Degradation of TRPML1 in Neurons Reduces Neuron Survival in Transient Global Cerebral Ischemia

الملخص EN

Postcardiac arrest syndrome yields poor neurological outcomes, but the mechanisms underlying this condition remain poorly understood.

Autophagy plays an important role in neuronal apoptosis induced by ischemia.

However, whether autophagy is involved in neuron apoptosis induced by cardiac arrest has been less studied.

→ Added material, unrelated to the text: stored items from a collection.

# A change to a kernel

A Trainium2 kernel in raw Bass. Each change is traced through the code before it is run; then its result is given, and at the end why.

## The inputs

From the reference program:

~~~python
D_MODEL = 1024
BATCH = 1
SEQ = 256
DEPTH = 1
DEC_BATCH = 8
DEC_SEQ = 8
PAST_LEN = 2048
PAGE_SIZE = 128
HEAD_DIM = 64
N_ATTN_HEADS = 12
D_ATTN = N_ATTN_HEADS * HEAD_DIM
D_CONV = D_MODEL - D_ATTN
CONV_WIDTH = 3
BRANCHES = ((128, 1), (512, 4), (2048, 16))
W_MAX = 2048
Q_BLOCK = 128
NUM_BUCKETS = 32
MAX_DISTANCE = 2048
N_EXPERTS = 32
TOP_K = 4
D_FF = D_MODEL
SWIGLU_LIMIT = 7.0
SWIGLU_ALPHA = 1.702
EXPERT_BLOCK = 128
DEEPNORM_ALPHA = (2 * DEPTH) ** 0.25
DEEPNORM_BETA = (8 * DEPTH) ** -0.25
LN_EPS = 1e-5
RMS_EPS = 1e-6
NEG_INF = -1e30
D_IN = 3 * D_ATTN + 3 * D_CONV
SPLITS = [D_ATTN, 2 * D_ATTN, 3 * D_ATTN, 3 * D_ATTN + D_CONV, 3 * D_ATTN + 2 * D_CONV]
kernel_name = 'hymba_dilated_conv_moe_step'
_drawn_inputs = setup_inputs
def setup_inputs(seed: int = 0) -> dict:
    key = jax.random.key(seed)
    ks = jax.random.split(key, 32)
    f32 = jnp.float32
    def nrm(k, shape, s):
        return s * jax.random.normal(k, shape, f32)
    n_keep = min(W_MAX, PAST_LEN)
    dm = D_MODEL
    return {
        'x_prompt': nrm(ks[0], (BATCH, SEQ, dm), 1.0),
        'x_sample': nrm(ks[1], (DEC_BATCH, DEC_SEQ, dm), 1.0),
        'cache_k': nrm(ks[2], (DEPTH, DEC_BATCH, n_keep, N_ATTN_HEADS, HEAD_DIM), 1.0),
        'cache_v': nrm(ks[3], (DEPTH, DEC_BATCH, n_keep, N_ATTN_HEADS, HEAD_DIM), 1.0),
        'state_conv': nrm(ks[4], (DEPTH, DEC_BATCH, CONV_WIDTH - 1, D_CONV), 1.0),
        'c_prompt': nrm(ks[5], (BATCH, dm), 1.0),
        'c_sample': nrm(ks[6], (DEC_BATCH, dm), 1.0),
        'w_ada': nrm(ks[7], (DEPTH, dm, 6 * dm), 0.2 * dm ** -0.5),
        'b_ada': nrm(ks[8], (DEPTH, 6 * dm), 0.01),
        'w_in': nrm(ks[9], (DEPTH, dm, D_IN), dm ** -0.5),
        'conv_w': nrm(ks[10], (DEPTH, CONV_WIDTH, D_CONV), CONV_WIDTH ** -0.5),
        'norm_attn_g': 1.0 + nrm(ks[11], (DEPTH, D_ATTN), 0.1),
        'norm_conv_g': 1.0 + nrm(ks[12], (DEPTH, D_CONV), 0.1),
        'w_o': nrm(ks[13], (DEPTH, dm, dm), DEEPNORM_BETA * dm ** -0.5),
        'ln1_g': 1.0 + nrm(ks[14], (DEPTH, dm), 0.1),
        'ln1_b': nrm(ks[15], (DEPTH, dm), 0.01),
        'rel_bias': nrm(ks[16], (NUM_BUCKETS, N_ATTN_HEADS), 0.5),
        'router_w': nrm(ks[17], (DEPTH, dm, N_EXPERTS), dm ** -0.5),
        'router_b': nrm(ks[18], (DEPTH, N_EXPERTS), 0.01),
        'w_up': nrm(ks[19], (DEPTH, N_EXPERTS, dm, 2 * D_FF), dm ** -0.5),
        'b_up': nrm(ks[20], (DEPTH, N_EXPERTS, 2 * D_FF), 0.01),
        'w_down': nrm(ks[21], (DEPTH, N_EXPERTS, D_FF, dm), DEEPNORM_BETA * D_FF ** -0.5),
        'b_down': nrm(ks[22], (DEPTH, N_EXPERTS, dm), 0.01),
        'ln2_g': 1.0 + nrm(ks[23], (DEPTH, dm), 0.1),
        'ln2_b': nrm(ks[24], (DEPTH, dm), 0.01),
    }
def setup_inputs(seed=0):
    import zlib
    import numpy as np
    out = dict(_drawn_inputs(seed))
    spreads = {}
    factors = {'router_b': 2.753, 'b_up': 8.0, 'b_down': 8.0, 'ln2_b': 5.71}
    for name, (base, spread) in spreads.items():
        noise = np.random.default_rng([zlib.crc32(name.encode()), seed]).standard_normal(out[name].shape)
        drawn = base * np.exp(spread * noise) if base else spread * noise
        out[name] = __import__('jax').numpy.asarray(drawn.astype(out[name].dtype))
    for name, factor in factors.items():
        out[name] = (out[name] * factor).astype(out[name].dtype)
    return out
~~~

This study found that TRPML1 participates in cerebral ischemic reperfusion injury.

Primary neurons were isolated and treated with mucolipin synthetic agonist 1 (ML-SA1), as well as infected with the recombinant lentivirus TRPML1 overexpression vector in vitro.

ML-SA1 was delivered intracerebroventricularly in transient global ischemia model.

Protein expression levels were determined by western blot.

Neurological deficit score and the infarct volume were analyzed for the detection of neuronal damage.

We found that TRPML1 was significantly downregulated in vivo and in vitro ischemic reperfusion model.

We also observed that TRPML1 overexpression or treatment with the ML-SA1 attenuated neuronal death in primary neurons and ameliorated neurological dysfunction in vivo.

Our findings suggested that autophagy and apoptosis were activated after transient global ischemia.

Administration of ML-SA1 before transient global ischemia ameliorated neurological dysfunction possibly through the promotion of autophagy and the inhibition of apoptosis.